先の災害で出た被害も、英雄や衛兵、それに有志の国民の働きでほぼ元通りになったといってもいい。ようやく、国の再興と僕らの門出を迎える時がやって来たのだ。

国の突き出し櫓にやって来たのはあの儀式以来のことだった。あの時は突然女人にされて、現実を受け入れられなかったからずっといやな場所として記憶されてしまっていた。
様々な葛藤や陰謀を乗り越えて、女人である自分を受け入れられた今――――ようやく己の迷いを払拭できたような気がする。



眼下には、見慣れた小さな城下町の風景。詰めかけた国民達が、割れんばかりの歓声で僕らを迎えてくれる。僕は小さな拡声器を両手に握り締めて、スゥと息を吸った。

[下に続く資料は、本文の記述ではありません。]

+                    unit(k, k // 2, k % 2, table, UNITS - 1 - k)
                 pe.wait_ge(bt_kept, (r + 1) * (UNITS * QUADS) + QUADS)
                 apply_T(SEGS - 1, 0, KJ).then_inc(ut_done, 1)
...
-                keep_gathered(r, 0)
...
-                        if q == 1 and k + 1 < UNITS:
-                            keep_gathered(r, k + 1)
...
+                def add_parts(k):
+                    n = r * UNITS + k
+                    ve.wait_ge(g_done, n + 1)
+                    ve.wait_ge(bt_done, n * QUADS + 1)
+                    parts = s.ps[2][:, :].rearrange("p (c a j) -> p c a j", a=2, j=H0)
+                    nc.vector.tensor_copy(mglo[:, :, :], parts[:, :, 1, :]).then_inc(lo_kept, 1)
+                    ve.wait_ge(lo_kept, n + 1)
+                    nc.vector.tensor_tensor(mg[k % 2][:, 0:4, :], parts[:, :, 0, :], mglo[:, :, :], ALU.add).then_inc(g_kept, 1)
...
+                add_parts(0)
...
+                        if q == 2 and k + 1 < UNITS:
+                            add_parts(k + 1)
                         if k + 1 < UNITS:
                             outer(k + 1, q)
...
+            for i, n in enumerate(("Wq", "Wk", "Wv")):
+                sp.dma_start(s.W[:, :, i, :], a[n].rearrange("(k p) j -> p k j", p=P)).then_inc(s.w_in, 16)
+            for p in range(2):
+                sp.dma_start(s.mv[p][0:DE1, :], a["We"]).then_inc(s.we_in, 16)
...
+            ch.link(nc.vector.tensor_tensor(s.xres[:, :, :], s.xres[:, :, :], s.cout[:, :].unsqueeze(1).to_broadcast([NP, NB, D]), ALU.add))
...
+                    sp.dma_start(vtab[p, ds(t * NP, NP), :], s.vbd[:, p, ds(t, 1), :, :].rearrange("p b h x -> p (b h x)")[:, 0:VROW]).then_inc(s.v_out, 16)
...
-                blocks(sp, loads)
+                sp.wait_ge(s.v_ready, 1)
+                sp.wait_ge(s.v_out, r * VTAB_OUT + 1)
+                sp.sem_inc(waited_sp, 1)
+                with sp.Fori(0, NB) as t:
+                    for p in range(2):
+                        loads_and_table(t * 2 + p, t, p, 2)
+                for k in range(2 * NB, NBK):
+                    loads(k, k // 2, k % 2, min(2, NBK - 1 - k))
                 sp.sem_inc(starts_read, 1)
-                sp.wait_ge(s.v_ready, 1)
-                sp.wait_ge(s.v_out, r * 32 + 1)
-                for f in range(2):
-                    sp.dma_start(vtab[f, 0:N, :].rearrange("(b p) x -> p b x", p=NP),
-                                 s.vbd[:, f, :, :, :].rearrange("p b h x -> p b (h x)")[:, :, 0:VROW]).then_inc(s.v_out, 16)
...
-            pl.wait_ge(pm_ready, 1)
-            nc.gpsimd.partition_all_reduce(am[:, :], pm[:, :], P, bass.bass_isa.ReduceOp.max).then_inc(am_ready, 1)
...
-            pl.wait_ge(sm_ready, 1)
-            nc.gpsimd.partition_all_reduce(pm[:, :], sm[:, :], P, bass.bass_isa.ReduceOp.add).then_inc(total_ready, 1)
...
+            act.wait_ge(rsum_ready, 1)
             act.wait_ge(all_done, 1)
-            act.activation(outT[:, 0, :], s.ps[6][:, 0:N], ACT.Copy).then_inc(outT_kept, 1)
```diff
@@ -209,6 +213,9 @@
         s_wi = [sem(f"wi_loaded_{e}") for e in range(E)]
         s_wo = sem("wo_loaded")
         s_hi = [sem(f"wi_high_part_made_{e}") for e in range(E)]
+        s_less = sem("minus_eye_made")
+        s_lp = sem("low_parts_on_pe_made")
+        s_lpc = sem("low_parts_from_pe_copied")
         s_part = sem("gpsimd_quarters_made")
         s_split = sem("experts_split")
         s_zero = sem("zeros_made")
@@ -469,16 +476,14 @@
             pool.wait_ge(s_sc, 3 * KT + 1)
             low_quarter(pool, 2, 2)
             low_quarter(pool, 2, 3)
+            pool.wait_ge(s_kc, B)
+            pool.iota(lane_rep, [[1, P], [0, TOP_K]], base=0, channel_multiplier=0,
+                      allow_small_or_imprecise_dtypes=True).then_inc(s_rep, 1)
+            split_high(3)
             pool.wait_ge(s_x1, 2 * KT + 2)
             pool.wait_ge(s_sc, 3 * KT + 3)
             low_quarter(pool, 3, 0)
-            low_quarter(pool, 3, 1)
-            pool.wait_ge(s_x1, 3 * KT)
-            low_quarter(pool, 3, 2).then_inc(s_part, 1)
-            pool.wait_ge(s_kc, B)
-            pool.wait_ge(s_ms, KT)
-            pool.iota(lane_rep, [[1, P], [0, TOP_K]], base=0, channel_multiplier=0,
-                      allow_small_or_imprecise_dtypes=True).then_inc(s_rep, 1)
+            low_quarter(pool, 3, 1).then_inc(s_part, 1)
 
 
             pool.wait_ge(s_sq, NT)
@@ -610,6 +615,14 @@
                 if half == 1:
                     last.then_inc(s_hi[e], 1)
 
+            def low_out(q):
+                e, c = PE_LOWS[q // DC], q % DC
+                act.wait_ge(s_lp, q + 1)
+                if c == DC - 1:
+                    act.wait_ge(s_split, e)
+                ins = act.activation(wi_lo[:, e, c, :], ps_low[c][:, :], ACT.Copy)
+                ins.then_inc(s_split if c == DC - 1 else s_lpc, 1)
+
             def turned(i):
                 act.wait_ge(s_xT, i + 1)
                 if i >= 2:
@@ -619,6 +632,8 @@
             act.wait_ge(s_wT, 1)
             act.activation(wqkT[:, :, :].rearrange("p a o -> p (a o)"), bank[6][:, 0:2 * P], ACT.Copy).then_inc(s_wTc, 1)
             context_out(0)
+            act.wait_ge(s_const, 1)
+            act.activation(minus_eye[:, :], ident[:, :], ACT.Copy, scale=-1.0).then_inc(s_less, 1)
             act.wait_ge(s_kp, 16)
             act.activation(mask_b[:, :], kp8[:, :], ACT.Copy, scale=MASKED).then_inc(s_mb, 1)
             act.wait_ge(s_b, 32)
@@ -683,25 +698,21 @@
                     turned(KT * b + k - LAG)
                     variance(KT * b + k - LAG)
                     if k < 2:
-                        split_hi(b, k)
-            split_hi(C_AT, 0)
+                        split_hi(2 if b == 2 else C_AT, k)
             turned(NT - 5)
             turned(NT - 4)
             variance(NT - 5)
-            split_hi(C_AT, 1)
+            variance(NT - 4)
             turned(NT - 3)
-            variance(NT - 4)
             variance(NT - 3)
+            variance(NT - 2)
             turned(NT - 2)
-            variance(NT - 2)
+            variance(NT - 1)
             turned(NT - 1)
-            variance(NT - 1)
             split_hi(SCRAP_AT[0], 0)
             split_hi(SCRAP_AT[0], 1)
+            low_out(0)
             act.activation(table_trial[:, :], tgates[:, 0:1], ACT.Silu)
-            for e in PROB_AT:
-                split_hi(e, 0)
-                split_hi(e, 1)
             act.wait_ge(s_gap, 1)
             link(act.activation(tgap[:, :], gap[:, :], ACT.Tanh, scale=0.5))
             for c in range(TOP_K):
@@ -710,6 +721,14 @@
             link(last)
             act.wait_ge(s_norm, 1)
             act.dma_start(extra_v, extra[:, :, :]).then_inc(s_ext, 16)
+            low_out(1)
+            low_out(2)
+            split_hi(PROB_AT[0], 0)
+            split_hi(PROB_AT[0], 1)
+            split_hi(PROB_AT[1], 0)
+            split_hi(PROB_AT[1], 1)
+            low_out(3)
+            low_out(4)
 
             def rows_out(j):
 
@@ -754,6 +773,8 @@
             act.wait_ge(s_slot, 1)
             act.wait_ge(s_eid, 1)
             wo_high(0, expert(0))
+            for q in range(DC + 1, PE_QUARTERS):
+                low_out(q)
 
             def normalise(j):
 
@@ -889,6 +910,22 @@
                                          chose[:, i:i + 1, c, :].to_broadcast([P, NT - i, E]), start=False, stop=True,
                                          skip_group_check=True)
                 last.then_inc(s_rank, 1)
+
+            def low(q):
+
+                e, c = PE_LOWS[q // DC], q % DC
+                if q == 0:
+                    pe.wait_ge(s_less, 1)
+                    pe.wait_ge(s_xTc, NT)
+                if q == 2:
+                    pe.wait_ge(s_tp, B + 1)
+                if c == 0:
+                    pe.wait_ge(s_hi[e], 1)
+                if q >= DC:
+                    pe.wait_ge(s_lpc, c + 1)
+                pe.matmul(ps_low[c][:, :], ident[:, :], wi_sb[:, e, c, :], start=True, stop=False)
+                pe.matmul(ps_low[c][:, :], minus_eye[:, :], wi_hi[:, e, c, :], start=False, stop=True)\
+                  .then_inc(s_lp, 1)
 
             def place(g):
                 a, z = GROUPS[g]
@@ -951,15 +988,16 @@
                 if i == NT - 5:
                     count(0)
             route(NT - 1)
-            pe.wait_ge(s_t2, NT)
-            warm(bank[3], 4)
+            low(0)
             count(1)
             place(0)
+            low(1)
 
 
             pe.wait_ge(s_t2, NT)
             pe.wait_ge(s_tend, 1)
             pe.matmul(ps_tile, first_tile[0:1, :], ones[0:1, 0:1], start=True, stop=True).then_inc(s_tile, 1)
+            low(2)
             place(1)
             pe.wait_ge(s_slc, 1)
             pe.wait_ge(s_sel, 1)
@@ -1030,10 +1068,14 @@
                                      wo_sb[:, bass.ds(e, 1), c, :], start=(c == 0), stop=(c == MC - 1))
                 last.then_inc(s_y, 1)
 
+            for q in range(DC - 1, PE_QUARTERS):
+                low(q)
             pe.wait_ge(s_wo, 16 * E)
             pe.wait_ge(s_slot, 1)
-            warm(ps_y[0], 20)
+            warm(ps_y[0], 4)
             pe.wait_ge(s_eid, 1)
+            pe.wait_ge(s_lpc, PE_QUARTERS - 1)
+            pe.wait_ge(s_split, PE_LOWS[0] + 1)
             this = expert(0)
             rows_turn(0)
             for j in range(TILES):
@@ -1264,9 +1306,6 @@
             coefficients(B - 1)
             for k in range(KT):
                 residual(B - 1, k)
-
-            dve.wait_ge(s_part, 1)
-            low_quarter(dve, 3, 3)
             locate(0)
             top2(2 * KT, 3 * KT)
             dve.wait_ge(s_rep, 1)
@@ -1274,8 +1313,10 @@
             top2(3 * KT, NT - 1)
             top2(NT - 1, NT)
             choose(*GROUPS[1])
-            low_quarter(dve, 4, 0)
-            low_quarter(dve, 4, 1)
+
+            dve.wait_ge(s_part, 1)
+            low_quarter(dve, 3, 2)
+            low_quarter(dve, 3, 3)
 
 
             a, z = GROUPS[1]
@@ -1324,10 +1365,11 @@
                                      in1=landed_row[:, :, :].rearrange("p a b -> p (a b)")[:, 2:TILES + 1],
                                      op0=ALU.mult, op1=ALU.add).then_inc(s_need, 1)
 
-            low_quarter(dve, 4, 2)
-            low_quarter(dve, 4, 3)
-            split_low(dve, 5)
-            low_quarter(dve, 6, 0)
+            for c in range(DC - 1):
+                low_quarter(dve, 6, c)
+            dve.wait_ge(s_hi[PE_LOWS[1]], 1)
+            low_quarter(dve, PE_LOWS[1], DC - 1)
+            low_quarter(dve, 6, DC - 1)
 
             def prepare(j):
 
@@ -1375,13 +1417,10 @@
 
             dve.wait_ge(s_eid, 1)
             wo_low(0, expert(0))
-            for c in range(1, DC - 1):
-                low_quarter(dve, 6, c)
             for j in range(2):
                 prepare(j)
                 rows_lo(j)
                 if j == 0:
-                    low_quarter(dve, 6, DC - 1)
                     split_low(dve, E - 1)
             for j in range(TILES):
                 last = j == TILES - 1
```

「ルアサンテ王国の皆様、本日はお集まりいただきありがとうございます。この度王位を継承いたします、女王のベルと英雄のジャオです」

ふたたび、喜びに満ち溢れた歓声が広がった。
皆が、僕とジャオを見ている。これからは僕が、彼らを、彼女らを守っていくんだ。

緊張しすぎて一瞬呼吸ができなくなるが、ジャオに背中を撫でられてすぐに自分を取り戻す。いけない。国民が不安にならないように、堂々とした態度でいなければ。
自分を「女王」と呼称したこともはじめてで、心臓がドキドキとうるさい。だけどこれも僕の決意の表れだ。僕はこれから女人として生きていく。子を儲けてこの国に跡継ぎを残し、且つ、女人にしかわからない目線で国政を執り、この国を豊かにするのだ。

「気負いすぎるな」

ジャオが目線を真っ直ぐと前に向けたまま、僕に囁き掛ける。思わずジャオを向くと、ジャオも応えるようにこちらを向いて、いつもの穏やかな笑顔で返してくれた。

「綺麗だ、ベル」

聞き慣れたこの言葉も今日は格別だ。やっと辿り着けたこの瞬間が感慨深くて、鼻の奥がツンとなるのを必死で堪えた。
この日のために誂えたドレスは真っ赤な赤で、左右非対称に大きな薔薇の模様があしらえてある。土壇場になって赤を熱望したのは僕だ。ジャオの綺麗な赤髪に似合う姿で、隣に並びたかったのだ。
英雄は代々、蒼い髪で産まれてくるのが常だった。ジャオのお父さんも、お祖父さんも、どこまで遡っても赤髪の英雄などいない。当然ミヤビさんも赤髪ではないので、ジャオが産まれた当時はかなり疑惑の声もあったらしい。
だが赤髪の国民などそもそもこの国にはおらず、夫婦仲は全国民が知るほどに良好だ。英雄の子に間違いはなく、赤髪であること以外にジャオの出自を疑う余地などなかった。
それでも心ない者は幼いジャオを捕まえて「穢らわしい赤髪」「英雄一族の面汚し」と罵ったらしい。もちろん前世から赤髪であるジャオは気にも留めなかったがというが‪……‬最近になって僕に話してくれたということは、やはり少なからず思うところがあったのだろう。
それでもジャオは名実ともにこの国を救った【英雄】だ。僕はできることならすべての国民にそれを、認めてもらいたい。そういう想いで赤を纏ったこと、ジャオは知ってくれているから‪……‬誇らしげな笑顔の彼を見ると勇気が湧き上がってくる。自己満足かもしれないけれど、国民にも少しでも伝わるものがあればと、僕は願ってやまない。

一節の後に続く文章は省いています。